Vers la fin de la conférence, de sa propre initiative et avec panache, le bourgmestre de la ville de Bruxelles a pris la parole pour regretter publiquement qu’il ait pu être envisagé d’interdire la prise de parole de Ludo De Witte : « J’ai fait mes études à l’ULB, je suis un partisan du libre-examen. Nous avons fait une erreur, je le reconnais. Sans la participation de Ludo De Witte, cette conférence n’aurait pas été la même.»
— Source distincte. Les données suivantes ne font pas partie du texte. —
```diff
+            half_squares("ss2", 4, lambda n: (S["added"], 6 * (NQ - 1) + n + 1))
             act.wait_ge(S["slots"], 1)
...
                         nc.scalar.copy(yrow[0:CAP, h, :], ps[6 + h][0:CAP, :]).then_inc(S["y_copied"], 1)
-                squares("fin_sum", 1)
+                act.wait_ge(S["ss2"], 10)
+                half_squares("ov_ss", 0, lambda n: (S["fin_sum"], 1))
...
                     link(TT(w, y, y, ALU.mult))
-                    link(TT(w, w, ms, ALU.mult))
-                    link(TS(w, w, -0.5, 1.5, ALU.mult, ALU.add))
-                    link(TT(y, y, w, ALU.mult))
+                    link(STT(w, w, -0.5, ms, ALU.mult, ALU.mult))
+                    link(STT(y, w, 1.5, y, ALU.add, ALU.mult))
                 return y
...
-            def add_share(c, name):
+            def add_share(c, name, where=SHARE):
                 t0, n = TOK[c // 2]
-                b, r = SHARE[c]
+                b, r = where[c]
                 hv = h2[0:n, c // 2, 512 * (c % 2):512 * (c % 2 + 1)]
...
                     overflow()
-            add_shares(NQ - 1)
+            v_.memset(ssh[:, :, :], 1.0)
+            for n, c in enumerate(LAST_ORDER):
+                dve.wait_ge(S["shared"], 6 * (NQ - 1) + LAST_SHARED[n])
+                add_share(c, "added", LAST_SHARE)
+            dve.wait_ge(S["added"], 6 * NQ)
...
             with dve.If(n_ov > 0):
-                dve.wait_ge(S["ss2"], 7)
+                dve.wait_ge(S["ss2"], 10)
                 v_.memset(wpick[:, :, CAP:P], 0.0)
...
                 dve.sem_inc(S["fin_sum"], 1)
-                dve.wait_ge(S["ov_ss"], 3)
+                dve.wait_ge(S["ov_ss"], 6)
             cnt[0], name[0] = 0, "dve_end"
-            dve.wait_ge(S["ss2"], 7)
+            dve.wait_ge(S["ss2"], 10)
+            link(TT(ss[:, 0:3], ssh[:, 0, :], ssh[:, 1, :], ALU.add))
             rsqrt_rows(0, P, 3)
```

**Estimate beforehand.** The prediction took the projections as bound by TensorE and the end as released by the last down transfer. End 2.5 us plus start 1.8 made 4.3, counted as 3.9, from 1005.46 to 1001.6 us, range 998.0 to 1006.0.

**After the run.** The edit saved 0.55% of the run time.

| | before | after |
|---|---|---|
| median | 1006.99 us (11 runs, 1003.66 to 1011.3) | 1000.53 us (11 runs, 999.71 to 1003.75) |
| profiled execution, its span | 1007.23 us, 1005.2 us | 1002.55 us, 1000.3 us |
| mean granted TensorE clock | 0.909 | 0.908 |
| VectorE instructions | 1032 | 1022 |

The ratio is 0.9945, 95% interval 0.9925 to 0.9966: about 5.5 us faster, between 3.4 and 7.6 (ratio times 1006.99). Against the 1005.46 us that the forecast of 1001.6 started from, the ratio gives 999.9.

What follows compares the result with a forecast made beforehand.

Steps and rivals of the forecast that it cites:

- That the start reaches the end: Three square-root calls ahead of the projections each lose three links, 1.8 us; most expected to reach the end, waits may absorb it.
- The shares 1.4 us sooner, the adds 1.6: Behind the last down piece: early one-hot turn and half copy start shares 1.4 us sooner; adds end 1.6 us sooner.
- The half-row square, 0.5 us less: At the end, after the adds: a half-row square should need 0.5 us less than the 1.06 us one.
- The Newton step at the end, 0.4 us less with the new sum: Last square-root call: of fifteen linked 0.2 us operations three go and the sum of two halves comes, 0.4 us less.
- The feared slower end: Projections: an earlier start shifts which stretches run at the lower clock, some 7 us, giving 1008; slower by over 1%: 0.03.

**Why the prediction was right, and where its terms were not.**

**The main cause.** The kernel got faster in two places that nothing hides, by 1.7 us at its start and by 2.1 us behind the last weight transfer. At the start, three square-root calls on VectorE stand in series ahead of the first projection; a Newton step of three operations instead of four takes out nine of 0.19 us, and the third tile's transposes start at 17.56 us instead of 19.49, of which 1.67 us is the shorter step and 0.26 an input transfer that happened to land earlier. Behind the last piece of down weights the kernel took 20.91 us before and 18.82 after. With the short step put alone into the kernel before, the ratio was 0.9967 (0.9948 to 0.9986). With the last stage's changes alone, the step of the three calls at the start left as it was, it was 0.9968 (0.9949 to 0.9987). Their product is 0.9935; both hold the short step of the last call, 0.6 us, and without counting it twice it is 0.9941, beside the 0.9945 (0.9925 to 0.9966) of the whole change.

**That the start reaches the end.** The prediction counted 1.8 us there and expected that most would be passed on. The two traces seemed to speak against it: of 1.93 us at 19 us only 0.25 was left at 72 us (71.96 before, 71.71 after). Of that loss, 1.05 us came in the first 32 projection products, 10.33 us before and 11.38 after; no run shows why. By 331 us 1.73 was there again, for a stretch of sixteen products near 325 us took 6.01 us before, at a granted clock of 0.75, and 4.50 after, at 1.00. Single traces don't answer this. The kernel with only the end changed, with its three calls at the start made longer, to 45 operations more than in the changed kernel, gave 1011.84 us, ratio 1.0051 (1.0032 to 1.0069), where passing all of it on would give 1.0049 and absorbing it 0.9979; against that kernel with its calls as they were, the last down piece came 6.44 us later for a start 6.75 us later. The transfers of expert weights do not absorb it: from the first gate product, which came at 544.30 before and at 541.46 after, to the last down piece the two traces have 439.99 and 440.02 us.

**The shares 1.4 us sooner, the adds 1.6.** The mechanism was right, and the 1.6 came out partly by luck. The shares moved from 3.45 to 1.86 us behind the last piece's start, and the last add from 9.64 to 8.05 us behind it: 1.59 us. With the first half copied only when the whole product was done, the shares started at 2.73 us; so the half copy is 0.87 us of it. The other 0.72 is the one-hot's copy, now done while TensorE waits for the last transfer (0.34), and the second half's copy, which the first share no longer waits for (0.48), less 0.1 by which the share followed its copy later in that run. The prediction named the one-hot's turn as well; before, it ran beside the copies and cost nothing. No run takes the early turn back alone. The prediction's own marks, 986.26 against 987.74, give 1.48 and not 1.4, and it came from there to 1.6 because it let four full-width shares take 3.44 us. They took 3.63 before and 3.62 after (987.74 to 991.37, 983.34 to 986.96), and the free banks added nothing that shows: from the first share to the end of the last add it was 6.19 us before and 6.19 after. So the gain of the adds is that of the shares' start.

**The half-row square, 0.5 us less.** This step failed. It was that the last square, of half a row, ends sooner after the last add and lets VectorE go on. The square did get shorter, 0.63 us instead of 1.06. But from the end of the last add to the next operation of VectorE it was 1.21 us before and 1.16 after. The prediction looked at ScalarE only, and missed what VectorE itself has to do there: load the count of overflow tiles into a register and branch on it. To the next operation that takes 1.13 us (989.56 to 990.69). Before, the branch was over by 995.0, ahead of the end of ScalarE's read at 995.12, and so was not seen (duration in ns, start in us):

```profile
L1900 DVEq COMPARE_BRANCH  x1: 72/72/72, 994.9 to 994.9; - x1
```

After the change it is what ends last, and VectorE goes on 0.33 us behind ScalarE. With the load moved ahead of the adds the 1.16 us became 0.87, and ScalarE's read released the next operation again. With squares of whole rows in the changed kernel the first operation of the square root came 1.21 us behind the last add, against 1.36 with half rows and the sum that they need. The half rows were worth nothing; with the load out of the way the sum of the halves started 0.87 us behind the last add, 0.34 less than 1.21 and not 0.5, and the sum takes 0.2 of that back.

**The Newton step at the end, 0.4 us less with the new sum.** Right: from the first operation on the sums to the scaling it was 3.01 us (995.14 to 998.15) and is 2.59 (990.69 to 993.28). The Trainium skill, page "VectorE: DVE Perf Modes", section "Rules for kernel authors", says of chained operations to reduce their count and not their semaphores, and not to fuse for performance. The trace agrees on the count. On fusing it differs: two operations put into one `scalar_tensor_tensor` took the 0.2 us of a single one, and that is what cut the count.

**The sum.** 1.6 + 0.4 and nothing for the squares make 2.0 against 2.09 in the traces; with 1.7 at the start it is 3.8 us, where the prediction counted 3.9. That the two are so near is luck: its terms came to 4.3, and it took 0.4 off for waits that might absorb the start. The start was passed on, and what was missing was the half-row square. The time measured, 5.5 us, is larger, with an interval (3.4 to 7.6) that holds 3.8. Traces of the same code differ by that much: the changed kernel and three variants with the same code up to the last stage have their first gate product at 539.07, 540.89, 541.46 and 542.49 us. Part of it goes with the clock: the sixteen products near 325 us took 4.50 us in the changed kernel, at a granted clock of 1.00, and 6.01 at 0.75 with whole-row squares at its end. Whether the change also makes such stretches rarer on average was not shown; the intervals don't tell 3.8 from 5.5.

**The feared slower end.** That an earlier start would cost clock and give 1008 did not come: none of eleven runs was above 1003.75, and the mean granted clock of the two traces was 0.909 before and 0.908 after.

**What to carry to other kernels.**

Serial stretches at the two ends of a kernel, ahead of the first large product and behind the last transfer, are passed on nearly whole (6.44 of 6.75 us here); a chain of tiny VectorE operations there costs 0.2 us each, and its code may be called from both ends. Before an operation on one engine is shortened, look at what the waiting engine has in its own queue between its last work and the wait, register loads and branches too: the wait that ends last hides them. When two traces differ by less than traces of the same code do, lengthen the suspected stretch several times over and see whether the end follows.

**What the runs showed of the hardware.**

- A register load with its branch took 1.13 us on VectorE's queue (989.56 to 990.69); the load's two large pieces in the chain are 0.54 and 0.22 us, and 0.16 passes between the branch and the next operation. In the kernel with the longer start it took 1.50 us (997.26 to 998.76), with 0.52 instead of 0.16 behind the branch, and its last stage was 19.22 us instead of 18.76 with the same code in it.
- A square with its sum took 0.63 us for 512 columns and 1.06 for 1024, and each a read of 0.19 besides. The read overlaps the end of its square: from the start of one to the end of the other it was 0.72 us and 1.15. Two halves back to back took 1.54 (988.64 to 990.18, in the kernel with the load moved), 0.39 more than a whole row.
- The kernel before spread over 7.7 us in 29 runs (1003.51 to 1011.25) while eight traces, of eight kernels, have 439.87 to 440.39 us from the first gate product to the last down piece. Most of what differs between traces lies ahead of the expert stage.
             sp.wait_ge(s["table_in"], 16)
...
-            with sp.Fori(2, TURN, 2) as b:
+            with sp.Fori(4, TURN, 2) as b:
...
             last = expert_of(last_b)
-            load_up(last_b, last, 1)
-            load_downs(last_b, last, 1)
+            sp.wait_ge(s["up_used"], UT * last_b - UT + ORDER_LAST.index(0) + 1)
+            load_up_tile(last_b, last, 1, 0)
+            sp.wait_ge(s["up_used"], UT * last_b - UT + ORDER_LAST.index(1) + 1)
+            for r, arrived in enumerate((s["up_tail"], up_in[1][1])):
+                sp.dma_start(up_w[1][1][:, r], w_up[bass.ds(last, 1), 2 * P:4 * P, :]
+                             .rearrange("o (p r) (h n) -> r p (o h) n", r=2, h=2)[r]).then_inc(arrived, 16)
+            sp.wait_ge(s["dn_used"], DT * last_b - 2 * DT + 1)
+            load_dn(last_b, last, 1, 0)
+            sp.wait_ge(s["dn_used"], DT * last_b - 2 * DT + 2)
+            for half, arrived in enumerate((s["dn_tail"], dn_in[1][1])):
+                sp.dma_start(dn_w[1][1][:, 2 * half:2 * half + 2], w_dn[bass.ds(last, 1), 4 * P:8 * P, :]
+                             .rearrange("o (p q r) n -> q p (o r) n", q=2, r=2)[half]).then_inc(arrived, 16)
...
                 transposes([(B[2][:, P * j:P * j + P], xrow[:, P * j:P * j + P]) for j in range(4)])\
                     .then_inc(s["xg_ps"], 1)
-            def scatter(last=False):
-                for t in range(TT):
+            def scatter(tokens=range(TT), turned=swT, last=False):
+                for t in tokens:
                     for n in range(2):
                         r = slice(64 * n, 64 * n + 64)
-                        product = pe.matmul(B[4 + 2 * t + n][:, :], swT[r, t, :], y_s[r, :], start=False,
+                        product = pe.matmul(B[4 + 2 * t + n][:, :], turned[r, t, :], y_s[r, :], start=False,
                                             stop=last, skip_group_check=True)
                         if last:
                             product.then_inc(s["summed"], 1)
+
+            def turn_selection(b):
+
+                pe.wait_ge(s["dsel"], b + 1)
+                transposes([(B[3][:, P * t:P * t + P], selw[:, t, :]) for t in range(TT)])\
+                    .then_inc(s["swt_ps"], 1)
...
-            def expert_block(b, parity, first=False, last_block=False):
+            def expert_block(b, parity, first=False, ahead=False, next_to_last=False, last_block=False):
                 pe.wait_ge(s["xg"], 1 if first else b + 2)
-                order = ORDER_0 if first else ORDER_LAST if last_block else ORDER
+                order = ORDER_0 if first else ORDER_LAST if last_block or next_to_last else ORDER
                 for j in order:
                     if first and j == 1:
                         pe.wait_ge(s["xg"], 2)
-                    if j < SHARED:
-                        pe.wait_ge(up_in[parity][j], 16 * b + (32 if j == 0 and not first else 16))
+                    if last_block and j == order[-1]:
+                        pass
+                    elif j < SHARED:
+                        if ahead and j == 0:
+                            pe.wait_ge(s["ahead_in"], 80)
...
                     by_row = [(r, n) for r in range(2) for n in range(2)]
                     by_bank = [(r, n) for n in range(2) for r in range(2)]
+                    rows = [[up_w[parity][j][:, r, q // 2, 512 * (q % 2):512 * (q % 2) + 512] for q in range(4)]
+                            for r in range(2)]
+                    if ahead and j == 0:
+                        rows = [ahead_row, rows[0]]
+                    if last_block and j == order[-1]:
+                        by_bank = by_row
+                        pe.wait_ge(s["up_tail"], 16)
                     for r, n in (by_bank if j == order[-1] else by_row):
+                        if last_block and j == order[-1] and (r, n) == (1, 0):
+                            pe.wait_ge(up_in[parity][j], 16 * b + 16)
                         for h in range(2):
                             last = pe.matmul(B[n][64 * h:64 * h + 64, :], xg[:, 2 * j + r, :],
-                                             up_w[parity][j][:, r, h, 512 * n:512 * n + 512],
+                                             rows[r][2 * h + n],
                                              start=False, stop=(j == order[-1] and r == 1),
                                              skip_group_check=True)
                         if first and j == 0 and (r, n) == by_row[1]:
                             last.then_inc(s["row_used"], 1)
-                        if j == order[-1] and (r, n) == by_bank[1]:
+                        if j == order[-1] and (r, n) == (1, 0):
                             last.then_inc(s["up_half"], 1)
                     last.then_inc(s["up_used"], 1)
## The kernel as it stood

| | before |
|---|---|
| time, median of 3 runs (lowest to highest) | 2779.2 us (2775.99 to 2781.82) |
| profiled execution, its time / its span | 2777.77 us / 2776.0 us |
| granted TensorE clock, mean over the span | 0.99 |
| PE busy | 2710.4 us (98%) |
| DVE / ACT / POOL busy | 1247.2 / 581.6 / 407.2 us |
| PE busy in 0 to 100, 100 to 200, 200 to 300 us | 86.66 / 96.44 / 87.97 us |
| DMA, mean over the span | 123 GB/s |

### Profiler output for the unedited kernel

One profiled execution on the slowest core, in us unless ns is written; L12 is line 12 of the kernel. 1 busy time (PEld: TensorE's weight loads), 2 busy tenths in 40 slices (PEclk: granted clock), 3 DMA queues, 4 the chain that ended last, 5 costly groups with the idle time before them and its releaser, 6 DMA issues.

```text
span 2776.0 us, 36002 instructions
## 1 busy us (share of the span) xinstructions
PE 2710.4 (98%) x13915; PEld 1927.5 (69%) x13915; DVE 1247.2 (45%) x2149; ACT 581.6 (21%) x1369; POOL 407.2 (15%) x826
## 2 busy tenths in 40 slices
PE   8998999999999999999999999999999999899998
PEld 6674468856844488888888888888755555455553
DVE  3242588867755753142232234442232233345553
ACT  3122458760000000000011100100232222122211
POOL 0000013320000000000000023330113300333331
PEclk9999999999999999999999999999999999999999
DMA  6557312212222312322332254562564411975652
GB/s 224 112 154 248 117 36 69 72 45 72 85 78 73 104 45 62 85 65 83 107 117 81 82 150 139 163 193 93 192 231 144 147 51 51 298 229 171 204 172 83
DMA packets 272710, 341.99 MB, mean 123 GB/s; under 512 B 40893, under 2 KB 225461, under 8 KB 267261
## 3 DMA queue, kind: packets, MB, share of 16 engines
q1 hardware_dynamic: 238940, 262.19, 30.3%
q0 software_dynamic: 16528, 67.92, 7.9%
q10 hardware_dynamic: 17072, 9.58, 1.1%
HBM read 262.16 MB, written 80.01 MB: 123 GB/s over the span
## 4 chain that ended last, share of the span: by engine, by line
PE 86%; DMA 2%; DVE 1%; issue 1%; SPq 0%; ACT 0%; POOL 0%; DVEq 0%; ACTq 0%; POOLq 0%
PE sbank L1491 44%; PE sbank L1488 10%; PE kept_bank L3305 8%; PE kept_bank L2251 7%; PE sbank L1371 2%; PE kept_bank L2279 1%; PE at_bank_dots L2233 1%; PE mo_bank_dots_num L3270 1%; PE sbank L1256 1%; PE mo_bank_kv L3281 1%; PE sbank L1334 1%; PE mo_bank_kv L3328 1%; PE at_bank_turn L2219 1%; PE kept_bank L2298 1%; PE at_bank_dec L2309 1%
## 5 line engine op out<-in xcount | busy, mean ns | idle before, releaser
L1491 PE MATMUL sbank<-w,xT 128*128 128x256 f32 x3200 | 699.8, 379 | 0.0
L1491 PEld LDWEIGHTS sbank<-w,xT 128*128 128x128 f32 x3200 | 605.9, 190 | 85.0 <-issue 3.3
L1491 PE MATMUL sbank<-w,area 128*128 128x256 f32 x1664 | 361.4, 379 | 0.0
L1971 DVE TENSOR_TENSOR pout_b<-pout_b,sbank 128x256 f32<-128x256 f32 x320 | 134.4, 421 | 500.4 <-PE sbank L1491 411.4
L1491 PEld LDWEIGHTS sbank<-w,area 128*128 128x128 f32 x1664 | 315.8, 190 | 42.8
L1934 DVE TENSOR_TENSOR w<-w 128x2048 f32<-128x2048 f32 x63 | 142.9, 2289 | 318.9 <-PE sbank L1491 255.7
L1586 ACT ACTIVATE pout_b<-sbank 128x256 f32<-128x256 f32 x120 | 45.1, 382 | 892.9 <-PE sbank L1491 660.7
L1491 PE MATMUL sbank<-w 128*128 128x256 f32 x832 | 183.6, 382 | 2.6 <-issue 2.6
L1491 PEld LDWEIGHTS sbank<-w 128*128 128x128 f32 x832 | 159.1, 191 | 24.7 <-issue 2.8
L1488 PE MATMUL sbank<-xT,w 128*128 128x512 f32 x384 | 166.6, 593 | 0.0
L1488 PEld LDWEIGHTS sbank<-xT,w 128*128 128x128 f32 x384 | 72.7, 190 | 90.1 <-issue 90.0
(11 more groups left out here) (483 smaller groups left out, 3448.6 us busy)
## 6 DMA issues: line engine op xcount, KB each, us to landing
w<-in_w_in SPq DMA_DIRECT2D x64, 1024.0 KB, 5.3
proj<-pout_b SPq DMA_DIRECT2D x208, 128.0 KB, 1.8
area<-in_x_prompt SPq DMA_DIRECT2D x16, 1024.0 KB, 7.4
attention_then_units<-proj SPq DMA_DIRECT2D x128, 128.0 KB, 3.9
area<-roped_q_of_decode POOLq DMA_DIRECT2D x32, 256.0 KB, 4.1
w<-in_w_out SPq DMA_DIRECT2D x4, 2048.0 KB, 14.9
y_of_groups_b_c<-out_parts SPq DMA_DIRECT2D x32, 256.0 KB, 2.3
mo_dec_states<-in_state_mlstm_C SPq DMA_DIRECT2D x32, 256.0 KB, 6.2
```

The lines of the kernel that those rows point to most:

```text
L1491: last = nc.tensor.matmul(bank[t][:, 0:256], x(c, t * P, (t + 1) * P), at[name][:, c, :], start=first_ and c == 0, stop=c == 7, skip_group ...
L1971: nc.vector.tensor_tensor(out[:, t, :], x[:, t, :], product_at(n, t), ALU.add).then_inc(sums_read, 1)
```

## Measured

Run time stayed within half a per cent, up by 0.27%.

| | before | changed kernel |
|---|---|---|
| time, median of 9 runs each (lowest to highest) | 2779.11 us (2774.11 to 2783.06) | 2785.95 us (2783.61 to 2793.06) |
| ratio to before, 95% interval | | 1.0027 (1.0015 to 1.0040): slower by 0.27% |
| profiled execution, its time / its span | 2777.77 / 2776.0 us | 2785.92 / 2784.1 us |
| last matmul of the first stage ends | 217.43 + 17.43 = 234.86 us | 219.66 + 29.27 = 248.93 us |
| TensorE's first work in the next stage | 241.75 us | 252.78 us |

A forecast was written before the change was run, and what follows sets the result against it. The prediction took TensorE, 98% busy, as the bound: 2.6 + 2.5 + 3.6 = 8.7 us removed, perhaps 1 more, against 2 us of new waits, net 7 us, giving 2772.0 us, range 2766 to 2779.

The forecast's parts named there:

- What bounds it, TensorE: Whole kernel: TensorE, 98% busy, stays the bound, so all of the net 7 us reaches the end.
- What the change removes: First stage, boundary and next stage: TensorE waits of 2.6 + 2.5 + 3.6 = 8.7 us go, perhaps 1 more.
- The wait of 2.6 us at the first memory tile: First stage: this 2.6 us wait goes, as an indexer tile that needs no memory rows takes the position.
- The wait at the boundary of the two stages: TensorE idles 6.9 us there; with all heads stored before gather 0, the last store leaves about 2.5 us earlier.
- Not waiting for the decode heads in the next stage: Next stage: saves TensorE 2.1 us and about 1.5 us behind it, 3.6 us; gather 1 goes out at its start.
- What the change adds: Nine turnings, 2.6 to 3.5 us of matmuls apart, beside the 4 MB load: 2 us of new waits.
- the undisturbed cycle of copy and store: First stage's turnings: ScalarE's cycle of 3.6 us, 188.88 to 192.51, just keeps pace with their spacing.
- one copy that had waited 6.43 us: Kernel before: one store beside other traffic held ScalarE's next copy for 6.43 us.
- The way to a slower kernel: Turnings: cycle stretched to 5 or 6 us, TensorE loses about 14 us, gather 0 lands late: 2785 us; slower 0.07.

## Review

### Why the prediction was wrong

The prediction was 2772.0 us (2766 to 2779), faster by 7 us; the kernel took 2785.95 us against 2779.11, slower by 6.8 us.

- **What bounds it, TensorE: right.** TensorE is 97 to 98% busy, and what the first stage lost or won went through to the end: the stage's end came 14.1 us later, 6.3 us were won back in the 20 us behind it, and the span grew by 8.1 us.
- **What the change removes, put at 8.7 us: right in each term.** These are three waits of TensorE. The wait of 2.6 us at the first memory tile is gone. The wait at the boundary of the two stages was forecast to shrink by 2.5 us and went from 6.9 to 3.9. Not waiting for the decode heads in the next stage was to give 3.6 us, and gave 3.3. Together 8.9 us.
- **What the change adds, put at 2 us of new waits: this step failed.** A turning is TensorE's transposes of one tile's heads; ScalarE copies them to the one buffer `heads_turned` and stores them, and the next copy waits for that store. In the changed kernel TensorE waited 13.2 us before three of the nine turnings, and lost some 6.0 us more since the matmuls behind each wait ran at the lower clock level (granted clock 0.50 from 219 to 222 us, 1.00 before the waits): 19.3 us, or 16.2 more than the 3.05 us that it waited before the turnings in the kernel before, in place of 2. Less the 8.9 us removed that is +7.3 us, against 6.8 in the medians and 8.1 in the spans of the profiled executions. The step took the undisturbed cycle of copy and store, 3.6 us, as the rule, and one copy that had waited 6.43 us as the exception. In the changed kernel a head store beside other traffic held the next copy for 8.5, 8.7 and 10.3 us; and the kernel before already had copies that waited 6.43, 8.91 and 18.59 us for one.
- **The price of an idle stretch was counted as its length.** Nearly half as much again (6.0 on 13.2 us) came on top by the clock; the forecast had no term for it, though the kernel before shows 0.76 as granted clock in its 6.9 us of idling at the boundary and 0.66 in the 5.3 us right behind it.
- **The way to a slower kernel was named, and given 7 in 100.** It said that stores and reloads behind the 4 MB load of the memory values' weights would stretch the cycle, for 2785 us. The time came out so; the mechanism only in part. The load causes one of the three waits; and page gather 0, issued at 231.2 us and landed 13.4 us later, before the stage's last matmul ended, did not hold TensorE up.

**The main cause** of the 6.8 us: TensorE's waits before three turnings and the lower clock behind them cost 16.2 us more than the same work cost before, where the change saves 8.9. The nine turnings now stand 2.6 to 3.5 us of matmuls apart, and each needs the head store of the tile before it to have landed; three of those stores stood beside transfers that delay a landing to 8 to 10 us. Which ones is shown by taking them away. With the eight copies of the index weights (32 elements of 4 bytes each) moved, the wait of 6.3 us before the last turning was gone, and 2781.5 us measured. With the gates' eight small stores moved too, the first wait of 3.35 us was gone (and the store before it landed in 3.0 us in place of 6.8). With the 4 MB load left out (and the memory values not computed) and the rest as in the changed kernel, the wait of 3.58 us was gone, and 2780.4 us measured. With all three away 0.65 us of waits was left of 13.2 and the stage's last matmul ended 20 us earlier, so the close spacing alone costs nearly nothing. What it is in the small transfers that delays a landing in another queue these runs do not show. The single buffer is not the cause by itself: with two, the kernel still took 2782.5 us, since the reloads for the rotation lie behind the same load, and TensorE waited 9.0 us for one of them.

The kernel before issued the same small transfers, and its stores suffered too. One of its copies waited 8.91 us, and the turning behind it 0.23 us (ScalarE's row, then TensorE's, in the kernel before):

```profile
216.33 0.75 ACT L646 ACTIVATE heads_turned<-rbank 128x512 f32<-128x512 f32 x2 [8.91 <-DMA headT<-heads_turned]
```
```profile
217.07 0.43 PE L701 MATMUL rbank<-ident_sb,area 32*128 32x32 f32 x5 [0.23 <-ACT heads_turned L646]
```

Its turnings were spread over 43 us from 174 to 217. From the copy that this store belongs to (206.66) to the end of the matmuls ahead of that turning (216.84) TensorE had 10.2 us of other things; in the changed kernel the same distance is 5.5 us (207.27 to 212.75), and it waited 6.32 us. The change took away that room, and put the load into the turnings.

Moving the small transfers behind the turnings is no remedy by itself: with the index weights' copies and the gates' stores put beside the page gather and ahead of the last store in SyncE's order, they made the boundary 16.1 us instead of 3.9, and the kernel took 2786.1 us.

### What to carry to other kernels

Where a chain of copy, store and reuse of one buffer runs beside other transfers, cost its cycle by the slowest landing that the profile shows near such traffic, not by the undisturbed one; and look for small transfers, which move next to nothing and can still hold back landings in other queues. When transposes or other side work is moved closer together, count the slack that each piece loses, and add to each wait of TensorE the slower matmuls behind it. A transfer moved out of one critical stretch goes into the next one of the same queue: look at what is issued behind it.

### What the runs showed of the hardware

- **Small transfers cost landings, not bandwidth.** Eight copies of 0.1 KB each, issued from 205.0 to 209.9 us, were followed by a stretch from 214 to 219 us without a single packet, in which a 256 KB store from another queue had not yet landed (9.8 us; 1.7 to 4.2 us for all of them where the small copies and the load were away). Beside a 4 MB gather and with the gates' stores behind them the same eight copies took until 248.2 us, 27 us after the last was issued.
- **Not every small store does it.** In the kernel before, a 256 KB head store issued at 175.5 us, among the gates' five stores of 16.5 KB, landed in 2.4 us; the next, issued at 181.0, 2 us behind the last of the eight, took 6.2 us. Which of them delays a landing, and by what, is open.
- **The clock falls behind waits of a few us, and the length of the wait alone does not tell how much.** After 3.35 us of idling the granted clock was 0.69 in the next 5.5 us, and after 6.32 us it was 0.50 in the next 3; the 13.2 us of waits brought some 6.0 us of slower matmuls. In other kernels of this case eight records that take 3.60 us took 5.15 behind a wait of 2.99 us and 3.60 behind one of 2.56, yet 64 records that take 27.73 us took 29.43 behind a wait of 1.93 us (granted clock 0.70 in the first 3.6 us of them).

Aujourd’hui, lors de l’inauguration du square Lumumba, c’est un autre invité-surprise qui a été convié, via le discours prononcé par l’historien congolais Elikia M’Bokolo. Ce dernier déclarant : « L’inauguration de ce carrefour appelle un certain nombre de réflexions. Est-ce que nous pouvons accepter que ce lieu porte le nom de Patrice Lumumba, alors que non loin d’ici, à un autre carrefour, il y a une statue de ce meurtrier, cet assassin, ce criminel qu’était Emile Storms ? ». Emile Storms était le chef de la quatrième expédition de l’Association Internationale Africaine à la fin du 19ème siècle.  Sous les ordres de ce militaire belge, des chefs de villages insoumis furent l’objet d’expéditions punitives dans une région qui correspond à l’actuel Katanga. L’officier qui termina sa carrière comme général et qui est célébré par un buste qui se trouve sur le territoire de la ville de Bruxelles, square de Meeûs, ramena trois crânes de chef rebelles en Belgique. En 2018, ceux-ci sont toujours conservés au Musée de sciences naturelles à Bruxelles, comme le révélait l’enquête publiée par Paris Match Belgique le 21 mars 2018.